O estrondo ressoou pela sala de jantar. Pratos se estilhaçaram, talheres tiniram, taças de vinho explodiram. O bolo foi parar no chão com a parte de cima para baixo, parcialmente coberto pela toalha de mesa, achatado sob seu próprio peso.
Alguém gritou—Gwendolyn, acho eu. Uma empregada disse algo, desesperada. Os outros também começaram a gritar. Reginald tomou um garfo voador no ombro. Edouard levou um prato de cerâmica no peito.
Cacos de vidro cortaram a mão de Reginald—uma linha vermelha fina corria pelo seu dedo. Ele correu até Edouard e segurou a cadeira dele antes que tombasse. Cadeiras arrastaram-se e os empregados avançaram apressados. Alguém começou a pedir remédio para o coração.
Tudo se desmoronou em menos de dez segundos. Até Declan levou uma colher na cara. Só eu fiquei intacto.
Ashton me arrastou para longe antes de perder o controle. Ele se virou para mim. "Por que diabos você está aqui?" Minha boca se abriu, mas nenhuma palavra saiu. Seu rosto estava a poucos centímetros do meu, olhos fixos, punhos ainda cerrados.
Gwendolyn interveio antes que eu pudesse encontrar palavras. "Eu a convidei. Pensei que pudéssemos jantar como pessoas normais, só por uma vez. Isso é um crime?"
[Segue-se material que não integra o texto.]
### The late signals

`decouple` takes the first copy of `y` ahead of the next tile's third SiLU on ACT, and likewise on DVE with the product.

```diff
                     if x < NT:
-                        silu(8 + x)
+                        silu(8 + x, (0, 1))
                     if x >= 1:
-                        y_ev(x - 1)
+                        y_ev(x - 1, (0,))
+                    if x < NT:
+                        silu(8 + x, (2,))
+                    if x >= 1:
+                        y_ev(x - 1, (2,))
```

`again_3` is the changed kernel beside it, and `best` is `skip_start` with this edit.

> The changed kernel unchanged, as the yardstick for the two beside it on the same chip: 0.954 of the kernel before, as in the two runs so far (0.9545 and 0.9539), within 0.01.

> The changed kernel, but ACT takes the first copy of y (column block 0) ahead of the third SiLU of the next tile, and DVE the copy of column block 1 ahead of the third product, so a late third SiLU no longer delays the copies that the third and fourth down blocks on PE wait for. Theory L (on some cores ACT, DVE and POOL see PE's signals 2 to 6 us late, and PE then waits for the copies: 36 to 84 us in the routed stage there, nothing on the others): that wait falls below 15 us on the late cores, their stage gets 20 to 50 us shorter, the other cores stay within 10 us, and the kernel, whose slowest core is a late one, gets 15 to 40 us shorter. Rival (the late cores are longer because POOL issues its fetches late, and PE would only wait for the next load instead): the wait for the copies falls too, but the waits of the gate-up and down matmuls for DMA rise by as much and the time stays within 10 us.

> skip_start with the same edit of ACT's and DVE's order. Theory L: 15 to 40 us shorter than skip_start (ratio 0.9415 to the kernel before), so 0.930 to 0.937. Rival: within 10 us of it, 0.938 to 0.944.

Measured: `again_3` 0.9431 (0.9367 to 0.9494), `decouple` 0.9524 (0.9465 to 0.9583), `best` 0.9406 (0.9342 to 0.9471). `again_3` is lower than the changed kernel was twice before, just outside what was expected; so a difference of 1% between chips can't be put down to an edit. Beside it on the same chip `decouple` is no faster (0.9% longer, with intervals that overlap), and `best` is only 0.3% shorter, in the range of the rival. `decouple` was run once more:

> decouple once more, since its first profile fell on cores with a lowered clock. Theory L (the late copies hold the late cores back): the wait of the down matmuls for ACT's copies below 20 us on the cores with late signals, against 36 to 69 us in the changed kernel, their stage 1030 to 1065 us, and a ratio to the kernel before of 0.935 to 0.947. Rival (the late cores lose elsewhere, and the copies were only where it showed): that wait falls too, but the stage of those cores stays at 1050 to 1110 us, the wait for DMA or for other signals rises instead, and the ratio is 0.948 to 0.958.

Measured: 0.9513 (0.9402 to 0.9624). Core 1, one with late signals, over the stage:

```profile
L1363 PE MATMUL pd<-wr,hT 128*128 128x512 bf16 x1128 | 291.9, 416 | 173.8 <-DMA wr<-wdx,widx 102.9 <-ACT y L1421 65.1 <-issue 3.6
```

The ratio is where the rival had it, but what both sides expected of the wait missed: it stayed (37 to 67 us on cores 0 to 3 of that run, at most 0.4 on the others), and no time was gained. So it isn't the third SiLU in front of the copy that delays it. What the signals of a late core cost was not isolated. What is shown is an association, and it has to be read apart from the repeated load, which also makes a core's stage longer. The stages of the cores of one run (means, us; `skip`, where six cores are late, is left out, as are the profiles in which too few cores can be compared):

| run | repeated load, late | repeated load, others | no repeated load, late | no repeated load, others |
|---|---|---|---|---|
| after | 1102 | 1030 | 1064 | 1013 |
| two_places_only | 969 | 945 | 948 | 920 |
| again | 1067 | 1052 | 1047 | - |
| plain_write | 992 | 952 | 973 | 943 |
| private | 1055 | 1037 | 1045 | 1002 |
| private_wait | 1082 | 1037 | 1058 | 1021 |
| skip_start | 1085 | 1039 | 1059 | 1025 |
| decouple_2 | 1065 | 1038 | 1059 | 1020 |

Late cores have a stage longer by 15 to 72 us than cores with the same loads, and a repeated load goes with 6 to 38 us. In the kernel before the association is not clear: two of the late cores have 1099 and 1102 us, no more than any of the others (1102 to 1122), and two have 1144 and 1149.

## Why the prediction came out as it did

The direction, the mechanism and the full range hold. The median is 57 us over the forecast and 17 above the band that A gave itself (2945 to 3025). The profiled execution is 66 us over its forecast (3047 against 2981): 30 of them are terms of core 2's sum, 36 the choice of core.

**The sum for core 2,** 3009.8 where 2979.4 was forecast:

Ele se virou para ela. "Você ao menos lembra que dia é hoje?" Ela piscou, surpresa. "É seu aniversário. Nós somos família, Ashton. Qual o problema de sentar para comer juntos? Não vejo a Mirabelle desde a festa de aniversário do Edouard. Não posso tentar me reconectar?"
Ashton soltou a gravata e murmurou algo baixinho. Depois, mais alto: "Deve ser bom viver tão confortavelmente. Você tem tanto tempo livre que provoca brigas só para sentir algo."
A voz de Gwendolyn se elevou. "Não há necessidade desse tom—"
Enquanto eles continuavam discutindo, Declan se aproximou de mim e se inclinou. "Ela te enganou para vir, não foi?" Eu assenti. Ele soltou um assobio baixo. "Você está enrascada. Ela te arrastou direto para uma tempestade. Você sabe que dia é hoje?"
"O aniversário dele?"
"É também o dia em que a mãe dele morreu."
Eu o encarei. "Você está brincando."
"Não estou. Ela morreu no aniversário dele. É por isso que ele nunca comemora. Não sei o que eles estavam pensando, organizando um jantar hoje à noite. Se ele perder a calma, não vou me meter nisso com você. Devia ter ficado em Milão."
Ele se afastou um pouco, como se Ashton pudesse avançar para cima dele a qualquer momento.
Fiquei ali, com o estômago revirando.
Eu não sabia.
Ninguém tinha me contado.
Gwendolyn disse apenas que era um jantar de família.
Ela tinha soado tão normal sobre isso.
Olhei para Ashton.
Só conseguia ver seu perfil, duro como granito.
Queria me dar uma bofetada.
Gwendolyn continuou falando. "Eu não quis causar nenhum mal. Fizemos tudo para seu aniversário. O bolo foi feito sob medida. Mirabelle queria estar aqui. Ela queria comer conosco—"
"Não, eu não queria," interrompi. "Você mentiu para mim."
Ela se virou para me encarar. "Eu não menti. Eu te convidei para jantar. Isso não é mentira."
"Você deixou de fora tudo que importava. Isso conta."
Olhei furiosa para Gwendolyn. Qualquer culpa que senti em relação a Ashton se transformou em pura raiva. Eu pensava que o relacionamento deles era tenso, mas suportável. Agora via o quanto fui ingênua.
Virei-me para Ashton. "Eu não sabia, juro. Não teria vindo se soubesse. Não faço parte do jogo que ela está jogando." As palavras pareciam inúteis naquele momento.